Individual maize chromosomes in the C(3) plant oat can increase bundle sheath cell size and vein density

Abstract

C(4) photosynthesis has evolved in at least 66 lineages within the angiosperms and involves alterations to the biochemistry, cell biology, and development of leaves. The characteristic "Kranz" anatomy of most C(4) leaves was discovered in the 1890s, but the genetic basis of these traits remains poorly defined. Oat × maize addition lines allow the effects of individual maize (Zea mays; C(4)) chromosomes to be investigated in an oat (Avena sativa; C(3)) genetic background. Here, we have determined the extent to which maize chromosomes can introduce C(4) characteristics into oat and have associated any C(4)-like changes with specific maize chromosomes. While there is no indication of a simultaneous change to C(4) biochemistry, leaf anatomy, and ultrastructure in any of the oat × maize addition lines, the C(3) oat leaf can be modified at multiple levels.

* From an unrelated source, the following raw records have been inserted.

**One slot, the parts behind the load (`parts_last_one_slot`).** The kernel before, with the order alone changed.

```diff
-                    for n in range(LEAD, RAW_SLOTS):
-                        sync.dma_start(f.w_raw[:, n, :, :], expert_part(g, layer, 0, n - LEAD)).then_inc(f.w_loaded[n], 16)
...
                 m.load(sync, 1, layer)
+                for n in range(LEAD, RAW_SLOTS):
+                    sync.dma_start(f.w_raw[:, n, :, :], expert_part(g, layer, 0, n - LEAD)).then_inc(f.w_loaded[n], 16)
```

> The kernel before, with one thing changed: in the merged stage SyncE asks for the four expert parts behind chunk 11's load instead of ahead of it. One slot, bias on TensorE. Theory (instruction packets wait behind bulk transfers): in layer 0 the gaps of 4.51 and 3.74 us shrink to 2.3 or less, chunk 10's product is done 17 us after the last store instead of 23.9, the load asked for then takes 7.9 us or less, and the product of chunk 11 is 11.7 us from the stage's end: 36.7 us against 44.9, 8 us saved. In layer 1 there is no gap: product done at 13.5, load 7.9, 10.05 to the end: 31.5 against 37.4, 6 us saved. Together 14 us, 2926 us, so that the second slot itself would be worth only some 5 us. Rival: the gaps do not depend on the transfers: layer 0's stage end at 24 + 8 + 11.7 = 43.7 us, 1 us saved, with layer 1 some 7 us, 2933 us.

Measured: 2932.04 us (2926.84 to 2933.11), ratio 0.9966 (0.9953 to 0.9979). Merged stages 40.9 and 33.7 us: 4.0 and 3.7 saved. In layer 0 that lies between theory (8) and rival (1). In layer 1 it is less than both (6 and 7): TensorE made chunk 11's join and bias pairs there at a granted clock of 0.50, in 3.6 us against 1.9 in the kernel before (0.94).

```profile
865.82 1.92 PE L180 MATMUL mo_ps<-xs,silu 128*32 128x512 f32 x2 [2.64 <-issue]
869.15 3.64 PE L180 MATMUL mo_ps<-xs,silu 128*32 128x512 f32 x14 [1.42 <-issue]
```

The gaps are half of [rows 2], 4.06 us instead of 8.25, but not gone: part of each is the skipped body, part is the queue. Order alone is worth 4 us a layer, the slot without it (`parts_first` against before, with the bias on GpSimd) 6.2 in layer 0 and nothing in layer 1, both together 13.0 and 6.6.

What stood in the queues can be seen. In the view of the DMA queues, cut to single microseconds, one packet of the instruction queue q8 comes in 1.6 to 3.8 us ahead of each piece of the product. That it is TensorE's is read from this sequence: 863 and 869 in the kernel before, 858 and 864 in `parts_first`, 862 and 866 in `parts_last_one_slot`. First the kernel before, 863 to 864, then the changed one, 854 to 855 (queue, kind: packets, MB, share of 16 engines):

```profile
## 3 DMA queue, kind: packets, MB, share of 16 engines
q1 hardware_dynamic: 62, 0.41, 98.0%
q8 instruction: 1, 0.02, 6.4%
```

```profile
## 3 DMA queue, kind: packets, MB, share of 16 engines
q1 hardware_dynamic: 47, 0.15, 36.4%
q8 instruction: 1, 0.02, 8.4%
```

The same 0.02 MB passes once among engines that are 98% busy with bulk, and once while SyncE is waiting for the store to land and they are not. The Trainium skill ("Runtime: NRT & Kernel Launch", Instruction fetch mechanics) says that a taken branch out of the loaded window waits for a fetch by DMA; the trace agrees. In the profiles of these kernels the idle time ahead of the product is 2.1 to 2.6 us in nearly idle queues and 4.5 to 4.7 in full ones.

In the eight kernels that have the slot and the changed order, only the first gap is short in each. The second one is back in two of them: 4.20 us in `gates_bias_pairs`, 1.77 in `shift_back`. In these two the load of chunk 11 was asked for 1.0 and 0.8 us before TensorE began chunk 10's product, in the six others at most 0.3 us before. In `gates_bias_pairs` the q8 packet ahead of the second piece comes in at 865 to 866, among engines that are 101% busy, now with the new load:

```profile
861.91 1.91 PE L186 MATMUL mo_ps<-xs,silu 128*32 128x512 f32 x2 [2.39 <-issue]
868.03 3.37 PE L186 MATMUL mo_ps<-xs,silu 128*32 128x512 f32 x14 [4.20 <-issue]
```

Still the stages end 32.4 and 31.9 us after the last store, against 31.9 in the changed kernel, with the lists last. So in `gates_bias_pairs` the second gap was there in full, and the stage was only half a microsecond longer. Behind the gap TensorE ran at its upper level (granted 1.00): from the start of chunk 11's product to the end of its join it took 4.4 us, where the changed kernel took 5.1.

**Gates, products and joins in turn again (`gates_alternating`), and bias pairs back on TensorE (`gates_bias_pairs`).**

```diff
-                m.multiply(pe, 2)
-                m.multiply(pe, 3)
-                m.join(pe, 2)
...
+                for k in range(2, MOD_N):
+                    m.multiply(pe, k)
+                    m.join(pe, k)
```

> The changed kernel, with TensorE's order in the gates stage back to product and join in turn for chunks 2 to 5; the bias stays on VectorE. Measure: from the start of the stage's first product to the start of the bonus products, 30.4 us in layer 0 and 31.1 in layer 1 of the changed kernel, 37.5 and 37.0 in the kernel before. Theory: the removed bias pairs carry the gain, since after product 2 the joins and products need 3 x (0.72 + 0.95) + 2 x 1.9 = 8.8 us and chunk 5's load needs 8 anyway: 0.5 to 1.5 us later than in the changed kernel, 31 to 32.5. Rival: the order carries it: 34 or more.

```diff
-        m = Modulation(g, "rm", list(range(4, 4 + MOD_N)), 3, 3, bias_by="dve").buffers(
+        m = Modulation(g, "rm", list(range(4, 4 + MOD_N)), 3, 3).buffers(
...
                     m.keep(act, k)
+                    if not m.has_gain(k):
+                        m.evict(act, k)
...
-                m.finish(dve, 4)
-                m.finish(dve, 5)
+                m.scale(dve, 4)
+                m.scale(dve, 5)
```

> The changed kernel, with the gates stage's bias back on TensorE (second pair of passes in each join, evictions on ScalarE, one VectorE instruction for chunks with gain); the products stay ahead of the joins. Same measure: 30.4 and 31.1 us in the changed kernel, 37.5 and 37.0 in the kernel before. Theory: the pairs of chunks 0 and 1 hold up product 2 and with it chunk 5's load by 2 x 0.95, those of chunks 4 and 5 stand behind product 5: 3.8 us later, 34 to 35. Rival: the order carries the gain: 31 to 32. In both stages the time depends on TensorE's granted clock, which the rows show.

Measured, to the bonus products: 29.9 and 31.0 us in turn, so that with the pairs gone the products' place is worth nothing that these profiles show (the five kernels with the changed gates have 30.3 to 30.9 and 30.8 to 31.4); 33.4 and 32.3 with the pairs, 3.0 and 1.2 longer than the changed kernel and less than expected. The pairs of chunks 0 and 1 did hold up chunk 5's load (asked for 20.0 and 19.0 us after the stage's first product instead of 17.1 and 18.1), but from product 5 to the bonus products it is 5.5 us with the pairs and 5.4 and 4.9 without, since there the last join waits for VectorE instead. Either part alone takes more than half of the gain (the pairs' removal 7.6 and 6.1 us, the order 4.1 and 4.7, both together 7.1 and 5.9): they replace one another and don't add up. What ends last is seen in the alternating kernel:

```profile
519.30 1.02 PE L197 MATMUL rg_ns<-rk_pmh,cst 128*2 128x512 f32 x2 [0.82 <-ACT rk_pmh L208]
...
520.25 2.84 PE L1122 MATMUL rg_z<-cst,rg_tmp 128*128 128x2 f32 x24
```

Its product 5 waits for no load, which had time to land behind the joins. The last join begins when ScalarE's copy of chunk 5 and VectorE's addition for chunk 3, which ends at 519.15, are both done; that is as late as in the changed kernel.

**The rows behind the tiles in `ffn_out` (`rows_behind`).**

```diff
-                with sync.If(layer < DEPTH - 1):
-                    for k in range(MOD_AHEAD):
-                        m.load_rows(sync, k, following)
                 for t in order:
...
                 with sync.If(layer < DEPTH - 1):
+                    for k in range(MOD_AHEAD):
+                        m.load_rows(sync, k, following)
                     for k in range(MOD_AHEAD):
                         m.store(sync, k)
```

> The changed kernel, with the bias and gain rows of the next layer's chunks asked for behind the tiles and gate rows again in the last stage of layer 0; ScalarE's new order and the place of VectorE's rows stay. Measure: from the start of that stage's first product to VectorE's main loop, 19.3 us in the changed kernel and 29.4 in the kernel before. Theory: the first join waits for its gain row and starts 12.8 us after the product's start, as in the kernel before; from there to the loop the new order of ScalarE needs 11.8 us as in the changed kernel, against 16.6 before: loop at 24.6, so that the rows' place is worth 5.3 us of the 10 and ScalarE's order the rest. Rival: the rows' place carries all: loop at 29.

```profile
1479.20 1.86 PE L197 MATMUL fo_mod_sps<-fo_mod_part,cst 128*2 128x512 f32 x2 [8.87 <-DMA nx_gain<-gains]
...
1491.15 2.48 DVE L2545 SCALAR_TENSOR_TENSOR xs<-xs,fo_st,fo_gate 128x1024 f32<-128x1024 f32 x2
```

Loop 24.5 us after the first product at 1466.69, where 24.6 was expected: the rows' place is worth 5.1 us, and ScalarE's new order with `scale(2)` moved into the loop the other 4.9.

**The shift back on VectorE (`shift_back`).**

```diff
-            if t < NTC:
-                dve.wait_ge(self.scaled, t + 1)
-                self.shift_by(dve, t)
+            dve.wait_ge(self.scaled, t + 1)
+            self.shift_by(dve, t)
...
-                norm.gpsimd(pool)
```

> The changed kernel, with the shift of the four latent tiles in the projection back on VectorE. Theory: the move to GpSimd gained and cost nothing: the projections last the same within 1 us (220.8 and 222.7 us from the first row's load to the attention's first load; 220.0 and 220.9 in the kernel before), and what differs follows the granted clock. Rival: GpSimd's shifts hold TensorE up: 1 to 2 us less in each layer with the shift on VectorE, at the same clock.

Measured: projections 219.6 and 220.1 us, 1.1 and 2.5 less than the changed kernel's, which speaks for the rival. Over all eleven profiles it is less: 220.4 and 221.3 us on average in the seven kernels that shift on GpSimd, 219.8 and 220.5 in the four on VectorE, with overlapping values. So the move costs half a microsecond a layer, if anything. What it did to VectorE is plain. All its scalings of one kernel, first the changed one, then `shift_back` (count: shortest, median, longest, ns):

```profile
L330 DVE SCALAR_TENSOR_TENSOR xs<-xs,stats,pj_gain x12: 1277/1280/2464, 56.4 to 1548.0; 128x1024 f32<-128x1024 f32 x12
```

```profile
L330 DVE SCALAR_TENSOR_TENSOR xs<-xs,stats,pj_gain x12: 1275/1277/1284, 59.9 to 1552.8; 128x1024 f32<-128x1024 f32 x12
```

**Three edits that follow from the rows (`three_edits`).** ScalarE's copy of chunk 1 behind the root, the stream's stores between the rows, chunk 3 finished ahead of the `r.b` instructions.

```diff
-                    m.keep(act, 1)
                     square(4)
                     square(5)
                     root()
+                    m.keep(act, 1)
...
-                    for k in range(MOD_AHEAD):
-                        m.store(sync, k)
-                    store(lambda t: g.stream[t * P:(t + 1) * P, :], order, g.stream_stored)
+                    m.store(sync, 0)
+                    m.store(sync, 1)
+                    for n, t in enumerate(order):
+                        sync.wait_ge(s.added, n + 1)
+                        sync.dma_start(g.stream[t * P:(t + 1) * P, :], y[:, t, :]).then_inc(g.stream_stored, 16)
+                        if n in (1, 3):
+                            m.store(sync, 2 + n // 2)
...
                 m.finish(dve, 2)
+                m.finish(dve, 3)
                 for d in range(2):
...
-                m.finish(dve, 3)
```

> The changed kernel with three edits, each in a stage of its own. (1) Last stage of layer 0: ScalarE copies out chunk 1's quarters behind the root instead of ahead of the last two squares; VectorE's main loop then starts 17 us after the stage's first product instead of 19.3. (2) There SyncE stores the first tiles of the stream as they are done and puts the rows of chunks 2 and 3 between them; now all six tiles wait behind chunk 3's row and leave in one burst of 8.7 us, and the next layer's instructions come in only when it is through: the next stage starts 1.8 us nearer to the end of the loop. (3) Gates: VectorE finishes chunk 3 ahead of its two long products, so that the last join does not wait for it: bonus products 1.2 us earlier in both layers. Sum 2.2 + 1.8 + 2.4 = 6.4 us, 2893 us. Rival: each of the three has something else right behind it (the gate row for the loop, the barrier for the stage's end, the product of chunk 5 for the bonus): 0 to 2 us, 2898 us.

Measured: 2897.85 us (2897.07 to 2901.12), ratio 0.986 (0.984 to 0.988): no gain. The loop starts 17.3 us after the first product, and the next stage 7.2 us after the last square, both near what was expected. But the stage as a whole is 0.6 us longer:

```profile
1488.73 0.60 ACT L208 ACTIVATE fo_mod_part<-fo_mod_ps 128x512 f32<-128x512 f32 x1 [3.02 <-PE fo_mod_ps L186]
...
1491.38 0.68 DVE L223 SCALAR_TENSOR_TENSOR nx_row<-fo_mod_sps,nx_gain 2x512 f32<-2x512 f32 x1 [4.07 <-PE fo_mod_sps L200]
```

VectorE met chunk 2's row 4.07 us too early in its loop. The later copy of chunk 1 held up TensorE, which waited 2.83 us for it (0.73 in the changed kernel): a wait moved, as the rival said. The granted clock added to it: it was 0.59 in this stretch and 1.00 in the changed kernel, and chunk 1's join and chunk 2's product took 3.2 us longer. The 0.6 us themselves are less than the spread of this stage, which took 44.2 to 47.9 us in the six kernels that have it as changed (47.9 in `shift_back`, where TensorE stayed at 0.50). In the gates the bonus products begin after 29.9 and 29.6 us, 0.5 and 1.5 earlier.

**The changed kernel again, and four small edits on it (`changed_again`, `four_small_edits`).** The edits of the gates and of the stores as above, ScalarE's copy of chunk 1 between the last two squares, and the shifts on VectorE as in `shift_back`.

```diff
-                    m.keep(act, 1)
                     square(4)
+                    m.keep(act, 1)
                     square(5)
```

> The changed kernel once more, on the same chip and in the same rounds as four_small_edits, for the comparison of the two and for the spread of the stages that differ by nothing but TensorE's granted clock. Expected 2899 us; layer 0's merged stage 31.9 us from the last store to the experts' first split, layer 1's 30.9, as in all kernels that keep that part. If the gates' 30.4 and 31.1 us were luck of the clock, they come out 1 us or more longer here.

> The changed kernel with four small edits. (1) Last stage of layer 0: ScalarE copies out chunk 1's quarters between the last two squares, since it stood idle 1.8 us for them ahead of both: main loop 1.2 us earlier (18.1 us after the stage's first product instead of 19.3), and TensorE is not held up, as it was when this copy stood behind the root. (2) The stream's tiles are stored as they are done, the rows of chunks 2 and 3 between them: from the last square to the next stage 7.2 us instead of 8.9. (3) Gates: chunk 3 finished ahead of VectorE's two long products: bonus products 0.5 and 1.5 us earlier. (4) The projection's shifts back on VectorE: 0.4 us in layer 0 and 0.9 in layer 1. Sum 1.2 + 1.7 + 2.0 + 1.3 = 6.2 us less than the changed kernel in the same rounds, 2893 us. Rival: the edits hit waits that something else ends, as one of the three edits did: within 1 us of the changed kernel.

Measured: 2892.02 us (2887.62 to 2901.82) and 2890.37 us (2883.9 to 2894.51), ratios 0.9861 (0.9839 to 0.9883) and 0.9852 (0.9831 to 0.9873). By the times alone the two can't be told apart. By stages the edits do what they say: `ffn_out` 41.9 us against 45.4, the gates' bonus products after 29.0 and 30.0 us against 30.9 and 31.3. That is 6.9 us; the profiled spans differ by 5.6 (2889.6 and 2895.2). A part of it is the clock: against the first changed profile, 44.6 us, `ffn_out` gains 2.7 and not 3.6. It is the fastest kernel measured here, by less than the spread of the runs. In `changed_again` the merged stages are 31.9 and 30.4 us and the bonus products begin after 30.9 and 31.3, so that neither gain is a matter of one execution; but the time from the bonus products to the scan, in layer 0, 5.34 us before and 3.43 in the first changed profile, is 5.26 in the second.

Maize genes encoding phosphoenolpyruvate carboxylase, pyruvate, orthophosphate dikinase, and the 2'-oxoglutarate/malate transporter are expressed in oat and generate transcripts of the correct size. Three maize chromosomes independently cause increases in vein density, and maize chromosome 3 results in larger bundle sheath cells with increased cell wall lipid deposition in oat leaves. These data provide proof of principle that aspects of C(4) biology could be integrated into leaves of C(3) crops.

Figure 1.

Alterations to leaf morphology in OMA lines. A and B, Distance between adjacent veins (A) and number of palisade M cells separating adjacent vascular bundles (B). C and D, PBS cell cross-sectional area (C) and PBS-M cross-sectional area ratio (D) in maize, oat, and OMA leaves. Results are expressed as means ± se of three biological replicates with a minimum of 10 measurements per leaf. Starred results are statistically significant relative to oat controls (P < 0.01).

Figure 2.

Maize chromosome 3 causes lipid deposition in oat PBS cell walls. Fluorescence (A–C) and TEM (D–F) images of transverse sections of maize (A and D), oat (sun II; B and E), and OMA 3.01 (C and F) leaves are shown. Lipid detection was carried out by staining sections with Nile red (A–C). Suberin detection was by TEM (D–F). Asterisks indicate MS. In TEM images, arrows indicate suberin layers. Bars = 20 μm (A–C) and 500 nm (D–F).

Figure 3.

Photosynthetic assimilation rates are largely unchanged by maize chromosomal introduction. Light-saturated photosynthetic assimilation rates (A) over a range of leaf intercellular CO₂ concentrations (Ci) for leaves of maize, oat, and OMA lines are shown. Each panel represents mean assimilation rates of maize and wild-type oat or chromosomal means of OMA lines. Results are expressed as means of at least three biological replicates ± se. Measurements were taken at 25°C, leaf vapor pressure deficit of less than 1.5 kPa, and PFD of 1,500 μmol m⁻² s⁻¹.

Figure 4.

Photosynthetic light responses are largely unchanged by maize chromosomal introduction. Photosynthetic assimilation rates (A) over a range of light intensities at ambient CO₂ for leaves of maize, oat, and OMA lines are shown. Each panel represents mean assimilation rates of maize and wild-type oat or chromosomal means of OMA lines. Results are expressed as means of at least three biological replicates ± se. Measurements were taken at 25°C, leaf vapor pressure deficit of less than 1.5 kPa, and [CO₂] of 380 µL L^–1.

Figure 5.

Detection of maize-derived transcripts associated with C₄ photosynthesis in leaves of OMA plants. Total RNA was isolated from mature leaves of OMA plants and resolved on a 1.2% agarose-formaldehyde gel. RNA (10 µg per lane) was hybridized with a radiolabeled maize probe for the transcript of interest. RNA from maize, oat, and an OMA line with a different maize chromosome were probed as controls. rRNA (25S) from the gel used for blotting stained with ethidium bromide is shown as a loading control below each blot. Transcripts detected with maize-specific ZmCA2 (2.0 kb), ZmDCT2 (1.9 kb), ZmMDH6 (1.5 kb), ZmDCT1 (2.1 kb), ZmME1 (2.2 kb), ZmPPDK (3.5 kb), ZmPEPC1 (3.2 kb), and ZmOMT1 (1.9 kb) probes were of the expected sizes.

Figure 6.

Thylakoid stacking in grana of oat PBS cells is unchanged by maize chromosomal introduction. Numbers of thylakoid stacks per granum in M (A) and bundle sheath chloroplasts (B) in maize, oat, and OMA leaves are shown. Results are expressed as means ± se of three biological replicates with a minimum of 10 measurements per leaf. Starred results are statistically significant relative to oat controls (P < 0.01).